Top of Extracted entries

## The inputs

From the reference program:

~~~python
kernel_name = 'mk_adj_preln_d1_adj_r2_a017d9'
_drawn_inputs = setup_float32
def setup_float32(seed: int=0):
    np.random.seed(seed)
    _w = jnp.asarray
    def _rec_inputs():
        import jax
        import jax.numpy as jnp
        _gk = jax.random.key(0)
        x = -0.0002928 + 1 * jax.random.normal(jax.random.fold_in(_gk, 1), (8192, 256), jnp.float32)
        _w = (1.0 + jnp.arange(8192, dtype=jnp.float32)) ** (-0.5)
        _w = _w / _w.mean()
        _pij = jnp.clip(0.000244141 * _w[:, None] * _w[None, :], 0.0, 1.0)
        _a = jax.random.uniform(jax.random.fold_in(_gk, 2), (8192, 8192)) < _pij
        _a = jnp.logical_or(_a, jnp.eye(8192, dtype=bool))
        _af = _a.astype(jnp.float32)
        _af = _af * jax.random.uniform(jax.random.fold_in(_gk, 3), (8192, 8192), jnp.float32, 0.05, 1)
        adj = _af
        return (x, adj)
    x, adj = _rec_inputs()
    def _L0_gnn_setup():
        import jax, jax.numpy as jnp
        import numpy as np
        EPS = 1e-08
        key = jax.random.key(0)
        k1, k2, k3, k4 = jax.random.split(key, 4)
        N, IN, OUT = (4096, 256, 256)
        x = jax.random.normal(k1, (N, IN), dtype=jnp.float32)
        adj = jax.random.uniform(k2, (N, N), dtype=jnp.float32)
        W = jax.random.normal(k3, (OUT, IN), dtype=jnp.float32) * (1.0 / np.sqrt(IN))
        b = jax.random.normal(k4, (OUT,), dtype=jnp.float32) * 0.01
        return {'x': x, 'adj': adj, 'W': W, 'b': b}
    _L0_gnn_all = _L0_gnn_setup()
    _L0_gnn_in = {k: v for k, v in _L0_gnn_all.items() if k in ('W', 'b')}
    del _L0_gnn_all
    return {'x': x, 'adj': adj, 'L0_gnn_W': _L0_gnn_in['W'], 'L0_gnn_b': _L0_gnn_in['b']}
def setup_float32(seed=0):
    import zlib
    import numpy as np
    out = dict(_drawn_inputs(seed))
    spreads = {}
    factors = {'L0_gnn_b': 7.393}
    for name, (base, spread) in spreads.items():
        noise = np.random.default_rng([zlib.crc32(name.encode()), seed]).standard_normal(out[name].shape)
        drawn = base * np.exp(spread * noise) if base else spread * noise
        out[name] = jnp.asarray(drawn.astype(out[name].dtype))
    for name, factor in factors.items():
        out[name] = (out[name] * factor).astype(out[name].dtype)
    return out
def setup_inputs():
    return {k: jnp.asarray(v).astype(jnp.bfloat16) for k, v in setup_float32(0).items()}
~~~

Bottom of Extracted entries
Top of Extracted entries

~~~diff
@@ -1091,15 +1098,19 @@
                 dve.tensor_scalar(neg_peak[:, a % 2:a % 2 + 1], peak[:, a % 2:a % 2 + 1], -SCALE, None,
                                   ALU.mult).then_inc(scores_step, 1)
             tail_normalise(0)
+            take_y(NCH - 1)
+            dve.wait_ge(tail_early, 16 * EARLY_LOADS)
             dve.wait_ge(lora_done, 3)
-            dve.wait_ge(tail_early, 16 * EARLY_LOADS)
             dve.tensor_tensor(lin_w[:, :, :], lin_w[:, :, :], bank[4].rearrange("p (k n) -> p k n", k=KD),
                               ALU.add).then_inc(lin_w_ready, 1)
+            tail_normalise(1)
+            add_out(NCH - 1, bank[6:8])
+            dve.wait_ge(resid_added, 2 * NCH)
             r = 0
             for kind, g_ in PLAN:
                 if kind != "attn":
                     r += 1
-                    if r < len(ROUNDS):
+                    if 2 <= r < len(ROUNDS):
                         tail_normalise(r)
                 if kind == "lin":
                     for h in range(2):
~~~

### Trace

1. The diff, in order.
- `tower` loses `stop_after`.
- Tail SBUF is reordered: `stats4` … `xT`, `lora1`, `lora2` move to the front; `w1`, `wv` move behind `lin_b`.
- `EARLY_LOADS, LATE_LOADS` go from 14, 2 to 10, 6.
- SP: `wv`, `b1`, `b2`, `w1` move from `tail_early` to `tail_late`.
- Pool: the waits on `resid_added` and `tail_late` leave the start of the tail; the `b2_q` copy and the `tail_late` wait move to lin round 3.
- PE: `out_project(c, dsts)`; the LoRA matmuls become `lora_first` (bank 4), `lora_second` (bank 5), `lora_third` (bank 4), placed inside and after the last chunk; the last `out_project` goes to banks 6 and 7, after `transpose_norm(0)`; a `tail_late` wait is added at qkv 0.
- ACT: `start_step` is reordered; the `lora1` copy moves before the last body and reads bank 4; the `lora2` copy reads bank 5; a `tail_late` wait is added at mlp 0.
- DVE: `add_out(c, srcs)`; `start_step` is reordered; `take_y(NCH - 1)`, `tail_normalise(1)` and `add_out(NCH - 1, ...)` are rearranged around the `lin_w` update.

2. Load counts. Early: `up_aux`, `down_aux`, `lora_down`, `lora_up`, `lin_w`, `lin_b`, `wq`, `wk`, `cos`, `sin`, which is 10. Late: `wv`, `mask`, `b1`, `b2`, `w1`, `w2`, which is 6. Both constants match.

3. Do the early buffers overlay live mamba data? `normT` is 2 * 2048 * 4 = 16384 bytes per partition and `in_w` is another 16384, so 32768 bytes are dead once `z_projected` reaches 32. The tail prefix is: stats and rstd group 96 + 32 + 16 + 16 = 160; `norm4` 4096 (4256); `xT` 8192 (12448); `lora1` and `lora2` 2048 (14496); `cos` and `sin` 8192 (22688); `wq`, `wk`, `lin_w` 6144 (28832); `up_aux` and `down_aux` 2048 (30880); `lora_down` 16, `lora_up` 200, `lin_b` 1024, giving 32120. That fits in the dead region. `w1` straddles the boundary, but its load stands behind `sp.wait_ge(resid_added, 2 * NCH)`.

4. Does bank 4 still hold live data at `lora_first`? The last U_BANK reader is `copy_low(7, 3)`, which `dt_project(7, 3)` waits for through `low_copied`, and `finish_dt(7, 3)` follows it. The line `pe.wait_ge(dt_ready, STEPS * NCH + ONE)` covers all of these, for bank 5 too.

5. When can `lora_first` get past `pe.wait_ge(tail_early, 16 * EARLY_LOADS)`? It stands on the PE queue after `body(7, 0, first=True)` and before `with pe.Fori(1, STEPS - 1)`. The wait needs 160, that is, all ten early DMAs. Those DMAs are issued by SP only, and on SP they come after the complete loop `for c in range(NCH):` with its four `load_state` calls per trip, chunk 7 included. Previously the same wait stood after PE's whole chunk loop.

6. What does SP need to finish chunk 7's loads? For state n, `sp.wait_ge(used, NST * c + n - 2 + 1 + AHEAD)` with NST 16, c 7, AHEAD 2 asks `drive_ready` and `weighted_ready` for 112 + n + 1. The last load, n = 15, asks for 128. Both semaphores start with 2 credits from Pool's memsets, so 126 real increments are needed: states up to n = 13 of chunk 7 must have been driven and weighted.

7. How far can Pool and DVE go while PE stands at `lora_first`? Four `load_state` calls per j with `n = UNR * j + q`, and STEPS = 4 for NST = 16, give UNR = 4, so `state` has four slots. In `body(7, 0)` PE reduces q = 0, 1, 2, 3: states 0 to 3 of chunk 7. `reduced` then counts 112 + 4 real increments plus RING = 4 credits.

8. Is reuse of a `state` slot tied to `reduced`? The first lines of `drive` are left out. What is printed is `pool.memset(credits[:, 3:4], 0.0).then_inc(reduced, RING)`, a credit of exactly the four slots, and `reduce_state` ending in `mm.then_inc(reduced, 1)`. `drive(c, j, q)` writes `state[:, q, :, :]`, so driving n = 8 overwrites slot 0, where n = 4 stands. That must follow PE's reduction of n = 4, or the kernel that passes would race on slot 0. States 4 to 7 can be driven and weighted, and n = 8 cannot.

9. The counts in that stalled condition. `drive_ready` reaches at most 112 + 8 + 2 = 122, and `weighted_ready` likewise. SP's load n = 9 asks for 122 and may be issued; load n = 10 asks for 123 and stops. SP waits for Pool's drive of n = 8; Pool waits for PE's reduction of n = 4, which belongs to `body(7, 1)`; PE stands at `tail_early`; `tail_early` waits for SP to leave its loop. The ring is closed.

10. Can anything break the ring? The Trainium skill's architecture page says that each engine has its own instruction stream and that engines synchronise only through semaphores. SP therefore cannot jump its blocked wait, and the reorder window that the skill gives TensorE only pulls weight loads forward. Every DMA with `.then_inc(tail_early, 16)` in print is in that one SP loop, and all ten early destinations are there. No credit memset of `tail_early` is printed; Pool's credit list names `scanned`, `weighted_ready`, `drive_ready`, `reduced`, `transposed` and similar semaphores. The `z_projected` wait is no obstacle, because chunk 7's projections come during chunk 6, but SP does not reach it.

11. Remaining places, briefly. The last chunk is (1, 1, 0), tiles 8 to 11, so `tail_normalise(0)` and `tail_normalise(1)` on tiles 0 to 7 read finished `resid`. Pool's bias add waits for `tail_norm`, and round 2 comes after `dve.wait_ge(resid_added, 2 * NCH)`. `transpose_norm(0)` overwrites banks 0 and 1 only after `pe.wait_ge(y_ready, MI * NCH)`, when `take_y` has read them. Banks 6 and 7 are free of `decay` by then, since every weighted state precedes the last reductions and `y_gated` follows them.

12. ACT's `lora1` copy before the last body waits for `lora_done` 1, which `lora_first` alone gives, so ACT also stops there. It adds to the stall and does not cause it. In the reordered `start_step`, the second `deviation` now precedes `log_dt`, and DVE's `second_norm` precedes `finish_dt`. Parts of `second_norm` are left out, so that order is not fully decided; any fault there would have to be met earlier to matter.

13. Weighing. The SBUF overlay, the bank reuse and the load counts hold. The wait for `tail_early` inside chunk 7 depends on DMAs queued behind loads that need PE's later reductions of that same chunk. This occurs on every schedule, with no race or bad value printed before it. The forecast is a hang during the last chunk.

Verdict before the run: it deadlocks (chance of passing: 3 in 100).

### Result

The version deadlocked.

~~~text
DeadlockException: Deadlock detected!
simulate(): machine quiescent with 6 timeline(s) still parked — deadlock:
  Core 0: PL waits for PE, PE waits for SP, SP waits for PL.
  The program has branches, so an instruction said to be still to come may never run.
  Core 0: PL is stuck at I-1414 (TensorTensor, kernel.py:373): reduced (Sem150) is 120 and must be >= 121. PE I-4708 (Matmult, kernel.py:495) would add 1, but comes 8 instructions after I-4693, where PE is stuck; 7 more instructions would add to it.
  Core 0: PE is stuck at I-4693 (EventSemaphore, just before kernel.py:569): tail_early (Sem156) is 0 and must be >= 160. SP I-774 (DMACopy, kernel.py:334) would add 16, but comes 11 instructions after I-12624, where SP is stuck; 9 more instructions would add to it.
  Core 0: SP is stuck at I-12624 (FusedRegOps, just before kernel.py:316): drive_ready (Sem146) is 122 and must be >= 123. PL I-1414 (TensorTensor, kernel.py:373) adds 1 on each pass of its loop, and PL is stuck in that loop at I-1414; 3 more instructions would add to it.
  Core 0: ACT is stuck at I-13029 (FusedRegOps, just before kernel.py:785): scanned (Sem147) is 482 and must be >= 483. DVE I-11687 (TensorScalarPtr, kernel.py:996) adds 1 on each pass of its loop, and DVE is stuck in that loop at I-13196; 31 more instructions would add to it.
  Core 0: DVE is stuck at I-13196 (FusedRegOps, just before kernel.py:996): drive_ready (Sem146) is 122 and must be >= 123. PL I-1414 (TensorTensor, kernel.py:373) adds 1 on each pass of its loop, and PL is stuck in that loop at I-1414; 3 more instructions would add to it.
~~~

Bottom of Extracted entries

*Task brief*.
Lines containing the word "leave" are to be located in the entries and copied.

*Solution*.
- Pool: the waits on `resid_added` and `tail_late` leave the start of the tail; the `b2_q` copy and the `tail_late` wait move to lin round 3.
9. The counts in that stalled condition. `drive_ready` reaches at most 112 + 8 + 2 = 122, and `weighted_ready` likewise. SP's load n = 9 asks for 122 and may be issued; load n = 10 asks for 123 and stops. SP waits for Pool's drive of n = 8; Pool waits for PE's reduction of n = 4, which belongs to `body(7, 1)`; PE stands at `tail_early`; `tail_early` waits for SP to leave its loop. The ring is closed.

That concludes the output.